While the psychedelic elements of the album often draws comparisons to The Beatles’ Sgt. Pepper’s Lonely Hearts Club Band album, it is perhaps more closely related to the Fab Four’s “White” Album or Sly and the Family Stone’s There’s a Riot Goin’ On, with its eclectic mix of styles, somewhat underwhelming recording quality, and innate desire to push the boundaries. Around the World in a Day would fall short of the sales of Purple Rain, but it would go double-platinum, selling two-million copies. Most of the fans unfamiliar with Prince’s previous, less commercial efforts, such as sides 3 and 4 of 1999 or Dirty Mind would fall away, and Prince would continue to expand his sound after this album, which more than any, allowed him to break from the pressure of Purple Rain.
Audio Quality
[Rating:3.5/5]
These high-res Prince downloads from Warner via HDtracks seem to simply be high resolution transfers of the available masters rather than actual, full-blown remasters, per se. The sound of the albums is really not that vastly different from what we have heard for years on the currently available CDs, apart from a bit of the “digititis”, so to speak, being gone. Around the World in a Day, here reviewed in its 192kHz/24-bit lossless FLAC download (also available as 96kHz/24-bit) has always been a bit of a high-ended recording with little low end and cymbals that sound pretty hot.

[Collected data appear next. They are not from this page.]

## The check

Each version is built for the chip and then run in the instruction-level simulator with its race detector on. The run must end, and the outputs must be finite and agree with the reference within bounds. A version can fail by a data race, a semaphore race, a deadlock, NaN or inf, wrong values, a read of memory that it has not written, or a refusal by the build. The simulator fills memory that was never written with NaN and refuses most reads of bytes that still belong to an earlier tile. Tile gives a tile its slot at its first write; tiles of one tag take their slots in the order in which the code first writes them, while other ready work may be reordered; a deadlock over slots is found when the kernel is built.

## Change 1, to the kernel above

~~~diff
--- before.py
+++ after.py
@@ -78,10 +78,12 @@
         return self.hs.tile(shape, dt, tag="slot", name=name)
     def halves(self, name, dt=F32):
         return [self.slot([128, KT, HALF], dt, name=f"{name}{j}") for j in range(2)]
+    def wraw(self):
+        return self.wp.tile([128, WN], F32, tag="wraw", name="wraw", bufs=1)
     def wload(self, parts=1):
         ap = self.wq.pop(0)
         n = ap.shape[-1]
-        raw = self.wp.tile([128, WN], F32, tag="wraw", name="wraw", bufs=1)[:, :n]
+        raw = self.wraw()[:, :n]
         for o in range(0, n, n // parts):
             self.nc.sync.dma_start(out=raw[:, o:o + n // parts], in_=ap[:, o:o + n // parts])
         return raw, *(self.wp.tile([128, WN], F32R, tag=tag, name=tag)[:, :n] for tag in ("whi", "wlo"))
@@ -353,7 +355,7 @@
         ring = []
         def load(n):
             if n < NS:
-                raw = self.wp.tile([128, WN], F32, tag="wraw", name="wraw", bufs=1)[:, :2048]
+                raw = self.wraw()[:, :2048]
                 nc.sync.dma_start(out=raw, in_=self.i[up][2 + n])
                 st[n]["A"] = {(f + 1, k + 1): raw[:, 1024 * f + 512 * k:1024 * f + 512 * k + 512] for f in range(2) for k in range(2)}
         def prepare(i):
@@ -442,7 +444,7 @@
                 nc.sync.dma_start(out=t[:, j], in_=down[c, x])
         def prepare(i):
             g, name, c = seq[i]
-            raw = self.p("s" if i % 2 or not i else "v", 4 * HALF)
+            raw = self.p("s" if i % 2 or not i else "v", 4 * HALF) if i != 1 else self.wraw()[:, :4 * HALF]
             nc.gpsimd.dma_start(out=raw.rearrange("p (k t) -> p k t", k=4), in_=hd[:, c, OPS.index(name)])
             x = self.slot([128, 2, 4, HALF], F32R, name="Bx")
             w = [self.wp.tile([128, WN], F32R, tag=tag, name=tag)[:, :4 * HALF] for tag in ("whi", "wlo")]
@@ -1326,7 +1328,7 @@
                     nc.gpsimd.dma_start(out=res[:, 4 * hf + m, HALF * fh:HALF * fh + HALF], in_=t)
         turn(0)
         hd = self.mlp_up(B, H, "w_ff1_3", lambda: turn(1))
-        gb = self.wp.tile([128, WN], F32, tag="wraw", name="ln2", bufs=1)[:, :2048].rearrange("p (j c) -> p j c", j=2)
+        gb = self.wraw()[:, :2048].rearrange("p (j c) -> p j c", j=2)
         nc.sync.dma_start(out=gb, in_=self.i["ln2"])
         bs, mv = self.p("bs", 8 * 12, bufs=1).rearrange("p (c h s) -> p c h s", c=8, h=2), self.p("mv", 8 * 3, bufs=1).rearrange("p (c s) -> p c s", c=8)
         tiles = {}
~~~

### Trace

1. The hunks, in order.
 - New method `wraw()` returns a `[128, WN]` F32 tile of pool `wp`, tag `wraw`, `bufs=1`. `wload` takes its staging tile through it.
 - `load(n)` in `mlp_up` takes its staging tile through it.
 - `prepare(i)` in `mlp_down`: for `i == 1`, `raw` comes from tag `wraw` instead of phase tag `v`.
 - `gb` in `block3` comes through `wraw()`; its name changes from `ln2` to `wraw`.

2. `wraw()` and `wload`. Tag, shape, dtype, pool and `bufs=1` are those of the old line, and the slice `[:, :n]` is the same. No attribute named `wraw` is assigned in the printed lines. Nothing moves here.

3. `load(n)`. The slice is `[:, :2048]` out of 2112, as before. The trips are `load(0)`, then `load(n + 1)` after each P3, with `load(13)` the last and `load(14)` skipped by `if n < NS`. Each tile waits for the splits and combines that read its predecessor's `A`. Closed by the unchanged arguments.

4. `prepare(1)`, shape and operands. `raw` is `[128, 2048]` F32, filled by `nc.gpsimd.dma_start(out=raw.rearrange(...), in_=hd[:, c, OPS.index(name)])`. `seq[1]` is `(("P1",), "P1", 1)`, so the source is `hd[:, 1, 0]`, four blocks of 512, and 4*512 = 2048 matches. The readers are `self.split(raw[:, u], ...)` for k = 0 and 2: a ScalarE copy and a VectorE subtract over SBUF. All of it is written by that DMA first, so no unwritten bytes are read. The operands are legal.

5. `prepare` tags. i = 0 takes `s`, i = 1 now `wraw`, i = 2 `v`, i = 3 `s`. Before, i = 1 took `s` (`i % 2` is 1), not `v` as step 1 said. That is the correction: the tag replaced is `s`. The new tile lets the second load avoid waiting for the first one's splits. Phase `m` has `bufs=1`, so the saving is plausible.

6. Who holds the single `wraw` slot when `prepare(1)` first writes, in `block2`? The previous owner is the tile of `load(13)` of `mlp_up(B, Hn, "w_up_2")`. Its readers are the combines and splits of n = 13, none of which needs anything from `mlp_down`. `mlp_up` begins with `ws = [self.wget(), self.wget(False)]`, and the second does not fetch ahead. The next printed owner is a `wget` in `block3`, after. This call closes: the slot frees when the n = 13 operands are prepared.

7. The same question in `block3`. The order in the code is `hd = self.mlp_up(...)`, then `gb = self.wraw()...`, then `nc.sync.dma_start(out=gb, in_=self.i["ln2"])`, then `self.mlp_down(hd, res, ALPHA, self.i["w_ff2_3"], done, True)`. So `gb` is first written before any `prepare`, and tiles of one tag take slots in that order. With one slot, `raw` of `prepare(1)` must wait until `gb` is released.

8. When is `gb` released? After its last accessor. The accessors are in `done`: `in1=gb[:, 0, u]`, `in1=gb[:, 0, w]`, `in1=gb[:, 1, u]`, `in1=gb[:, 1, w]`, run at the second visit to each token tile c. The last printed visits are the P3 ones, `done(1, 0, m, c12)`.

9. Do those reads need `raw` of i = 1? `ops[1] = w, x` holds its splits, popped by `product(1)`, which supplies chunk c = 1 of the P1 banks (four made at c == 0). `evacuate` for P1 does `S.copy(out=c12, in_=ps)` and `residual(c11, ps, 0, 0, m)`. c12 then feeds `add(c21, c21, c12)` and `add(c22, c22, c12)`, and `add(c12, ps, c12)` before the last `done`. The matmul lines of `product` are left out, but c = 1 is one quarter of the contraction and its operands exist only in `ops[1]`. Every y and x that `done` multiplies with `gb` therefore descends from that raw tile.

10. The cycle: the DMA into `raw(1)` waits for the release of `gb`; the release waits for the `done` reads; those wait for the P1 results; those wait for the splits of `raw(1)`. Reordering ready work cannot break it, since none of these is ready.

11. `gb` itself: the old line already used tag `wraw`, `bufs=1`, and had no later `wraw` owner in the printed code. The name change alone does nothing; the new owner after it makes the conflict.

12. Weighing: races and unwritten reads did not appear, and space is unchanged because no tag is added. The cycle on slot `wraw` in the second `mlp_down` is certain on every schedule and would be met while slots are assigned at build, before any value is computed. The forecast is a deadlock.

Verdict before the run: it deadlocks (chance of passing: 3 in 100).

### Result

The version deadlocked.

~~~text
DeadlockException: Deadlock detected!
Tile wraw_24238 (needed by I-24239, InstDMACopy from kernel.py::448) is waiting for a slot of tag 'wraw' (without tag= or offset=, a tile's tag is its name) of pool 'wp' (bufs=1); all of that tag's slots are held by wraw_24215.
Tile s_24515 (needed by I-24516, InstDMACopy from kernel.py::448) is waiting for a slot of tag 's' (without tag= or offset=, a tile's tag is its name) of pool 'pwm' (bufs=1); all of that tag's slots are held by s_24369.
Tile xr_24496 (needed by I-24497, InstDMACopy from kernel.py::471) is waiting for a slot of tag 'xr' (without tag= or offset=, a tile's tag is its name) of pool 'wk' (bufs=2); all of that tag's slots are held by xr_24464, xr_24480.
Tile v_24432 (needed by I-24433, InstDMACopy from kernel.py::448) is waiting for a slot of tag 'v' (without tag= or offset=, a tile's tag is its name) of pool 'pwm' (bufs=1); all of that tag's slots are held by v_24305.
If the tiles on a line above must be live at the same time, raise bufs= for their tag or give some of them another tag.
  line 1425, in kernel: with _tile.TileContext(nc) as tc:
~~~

It remains so here, though there’s just a bit more clarity, such as on tracks like “Condition of the Heart” where some of the orchestration and background vocals peek through more. “Tambourine” has just a little more midrange punch in the drumming, but “Raspberry Beret” sounds just as high-ended as it always has. You might be just as well served with the lower sampling rate (at a lower price) as you would be with the 192kHz version for this release.
Supplemental Materials
[Rating:0/5]
Just high-resolution cover art in PDF form.
The Definitive Word
Overall:
[Rating:3.5/5]
Around the World in a Day is one of Prince’s more difficult and inconsistent albums from his rich, most prolific period. Still, it provides some of his best songs, including the “Take Me With U” sequel “Raspberry Beret”, the anti-drug funk/pop “Pop Life”, and the distorted guitar psychedelia of “Paisley Park”. The more you listen to this album over time, the better it gets and the more joy it yields.